- _WHAT TO WORK ON_:
Find each line of the entries with the string "block", please, and copy it.
##### DATA FOR ANALYSIS
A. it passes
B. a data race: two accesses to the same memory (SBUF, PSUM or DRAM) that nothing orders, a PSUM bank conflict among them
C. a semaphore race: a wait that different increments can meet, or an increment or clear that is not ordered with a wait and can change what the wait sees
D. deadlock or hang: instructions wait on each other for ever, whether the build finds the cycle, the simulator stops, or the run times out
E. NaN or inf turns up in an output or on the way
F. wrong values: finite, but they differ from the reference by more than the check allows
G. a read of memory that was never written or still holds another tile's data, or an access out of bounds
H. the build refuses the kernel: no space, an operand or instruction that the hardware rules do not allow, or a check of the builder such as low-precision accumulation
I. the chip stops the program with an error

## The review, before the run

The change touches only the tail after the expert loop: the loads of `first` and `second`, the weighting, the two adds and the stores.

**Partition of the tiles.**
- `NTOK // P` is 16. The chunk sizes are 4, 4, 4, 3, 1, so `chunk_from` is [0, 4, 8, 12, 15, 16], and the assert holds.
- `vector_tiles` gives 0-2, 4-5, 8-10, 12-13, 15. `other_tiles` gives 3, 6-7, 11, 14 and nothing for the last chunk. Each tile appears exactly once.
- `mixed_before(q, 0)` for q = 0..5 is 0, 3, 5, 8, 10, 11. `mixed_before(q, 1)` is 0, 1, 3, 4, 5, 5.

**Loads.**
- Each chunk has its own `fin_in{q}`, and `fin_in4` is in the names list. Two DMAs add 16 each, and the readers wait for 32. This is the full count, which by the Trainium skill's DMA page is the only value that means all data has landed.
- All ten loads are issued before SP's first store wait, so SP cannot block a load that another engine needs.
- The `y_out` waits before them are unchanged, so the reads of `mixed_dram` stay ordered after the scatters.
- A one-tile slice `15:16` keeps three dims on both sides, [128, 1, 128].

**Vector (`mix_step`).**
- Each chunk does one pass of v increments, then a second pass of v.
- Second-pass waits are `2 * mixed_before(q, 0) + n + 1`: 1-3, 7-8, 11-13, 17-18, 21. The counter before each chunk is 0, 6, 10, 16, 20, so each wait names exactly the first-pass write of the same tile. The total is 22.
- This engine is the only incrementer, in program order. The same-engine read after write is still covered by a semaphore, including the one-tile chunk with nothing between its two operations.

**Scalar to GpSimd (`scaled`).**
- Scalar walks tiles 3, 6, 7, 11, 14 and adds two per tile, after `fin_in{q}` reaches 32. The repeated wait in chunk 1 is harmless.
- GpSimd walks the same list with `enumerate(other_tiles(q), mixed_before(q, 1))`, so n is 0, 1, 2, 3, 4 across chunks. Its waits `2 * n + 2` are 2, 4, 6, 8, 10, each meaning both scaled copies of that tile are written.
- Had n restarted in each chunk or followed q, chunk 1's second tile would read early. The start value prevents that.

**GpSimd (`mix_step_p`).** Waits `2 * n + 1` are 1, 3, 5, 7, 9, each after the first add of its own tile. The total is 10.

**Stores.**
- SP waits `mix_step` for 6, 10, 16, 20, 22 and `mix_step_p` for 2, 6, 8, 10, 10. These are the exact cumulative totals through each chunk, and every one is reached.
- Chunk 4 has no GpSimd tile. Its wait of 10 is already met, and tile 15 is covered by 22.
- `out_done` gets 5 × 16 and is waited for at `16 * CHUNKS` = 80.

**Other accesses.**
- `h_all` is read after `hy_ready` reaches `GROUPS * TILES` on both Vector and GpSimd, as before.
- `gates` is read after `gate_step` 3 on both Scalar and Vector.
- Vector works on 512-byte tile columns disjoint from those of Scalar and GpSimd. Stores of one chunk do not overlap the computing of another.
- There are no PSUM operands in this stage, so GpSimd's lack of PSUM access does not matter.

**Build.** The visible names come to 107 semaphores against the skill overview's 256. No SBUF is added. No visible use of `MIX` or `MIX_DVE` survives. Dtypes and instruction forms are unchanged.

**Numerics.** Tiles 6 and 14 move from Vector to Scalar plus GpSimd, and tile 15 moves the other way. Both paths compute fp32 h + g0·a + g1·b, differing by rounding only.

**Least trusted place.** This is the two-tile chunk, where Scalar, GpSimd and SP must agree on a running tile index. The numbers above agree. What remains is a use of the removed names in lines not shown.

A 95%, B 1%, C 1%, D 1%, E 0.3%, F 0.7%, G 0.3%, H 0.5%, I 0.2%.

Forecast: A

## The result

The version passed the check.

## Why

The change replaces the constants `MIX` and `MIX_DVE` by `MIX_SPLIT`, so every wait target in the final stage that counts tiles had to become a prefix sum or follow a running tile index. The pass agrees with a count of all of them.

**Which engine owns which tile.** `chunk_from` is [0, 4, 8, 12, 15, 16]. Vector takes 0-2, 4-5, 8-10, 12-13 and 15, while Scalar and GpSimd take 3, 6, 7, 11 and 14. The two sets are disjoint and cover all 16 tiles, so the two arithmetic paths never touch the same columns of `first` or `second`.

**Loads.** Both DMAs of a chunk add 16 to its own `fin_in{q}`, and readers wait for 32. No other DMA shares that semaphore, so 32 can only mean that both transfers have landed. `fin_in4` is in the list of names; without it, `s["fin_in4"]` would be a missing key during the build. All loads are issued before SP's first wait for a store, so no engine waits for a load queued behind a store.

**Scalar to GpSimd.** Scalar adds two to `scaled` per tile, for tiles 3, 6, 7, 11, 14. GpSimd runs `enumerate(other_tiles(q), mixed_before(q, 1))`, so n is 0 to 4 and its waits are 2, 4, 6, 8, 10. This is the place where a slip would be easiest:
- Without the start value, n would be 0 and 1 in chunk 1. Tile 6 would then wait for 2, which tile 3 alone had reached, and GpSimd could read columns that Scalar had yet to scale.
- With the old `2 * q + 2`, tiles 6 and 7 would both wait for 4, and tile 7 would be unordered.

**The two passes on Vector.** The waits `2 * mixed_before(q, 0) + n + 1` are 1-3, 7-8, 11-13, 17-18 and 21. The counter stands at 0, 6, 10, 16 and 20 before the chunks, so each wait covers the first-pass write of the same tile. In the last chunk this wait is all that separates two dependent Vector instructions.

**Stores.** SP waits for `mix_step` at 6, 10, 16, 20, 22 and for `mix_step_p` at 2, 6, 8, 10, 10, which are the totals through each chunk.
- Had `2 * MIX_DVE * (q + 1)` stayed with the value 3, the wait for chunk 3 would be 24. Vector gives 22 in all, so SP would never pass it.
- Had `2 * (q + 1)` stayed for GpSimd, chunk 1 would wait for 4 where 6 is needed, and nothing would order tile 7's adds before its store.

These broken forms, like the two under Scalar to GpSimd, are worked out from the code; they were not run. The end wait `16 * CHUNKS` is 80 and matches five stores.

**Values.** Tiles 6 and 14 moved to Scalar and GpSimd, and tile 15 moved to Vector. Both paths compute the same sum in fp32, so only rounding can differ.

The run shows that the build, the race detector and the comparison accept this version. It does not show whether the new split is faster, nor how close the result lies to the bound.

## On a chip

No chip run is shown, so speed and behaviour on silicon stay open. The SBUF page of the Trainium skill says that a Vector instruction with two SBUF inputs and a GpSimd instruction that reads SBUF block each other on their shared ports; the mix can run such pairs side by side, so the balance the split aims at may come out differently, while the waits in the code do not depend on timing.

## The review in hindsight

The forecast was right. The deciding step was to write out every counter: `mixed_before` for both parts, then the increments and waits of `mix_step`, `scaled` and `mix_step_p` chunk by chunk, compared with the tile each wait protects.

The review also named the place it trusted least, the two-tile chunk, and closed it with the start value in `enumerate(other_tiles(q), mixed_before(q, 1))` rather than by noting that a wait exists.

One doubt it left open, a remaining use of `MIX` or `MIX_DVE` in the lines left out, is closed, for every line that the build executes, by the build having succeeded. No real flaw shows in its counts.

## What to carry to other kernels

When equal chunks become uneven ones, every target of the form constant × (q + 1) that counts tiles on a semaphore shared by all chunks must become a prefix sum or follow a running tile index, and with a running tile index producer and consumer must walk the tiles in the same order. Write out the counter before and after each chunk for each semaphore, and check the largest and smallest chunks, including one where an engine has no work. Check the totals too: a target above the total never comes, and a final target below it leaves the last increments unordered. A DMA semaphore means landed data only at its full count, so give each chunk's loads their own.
##########
- _FINISHED EXERCISE_:
- All ten loads are issued before SP's first store wait, so SP cannot block a load that another engine needs.
No chip run is shown, so speed and behaviour on silicon stay open. The SBUF page of the Trainium skill says that a Vector instruction with two SBUF inputs and a GpSimd instruction that reads SBUF block each other on their shared ports; the mix can run such pairs side by side, so the balance the split aims at may come out differently, while the waits in the code do not depend on timing.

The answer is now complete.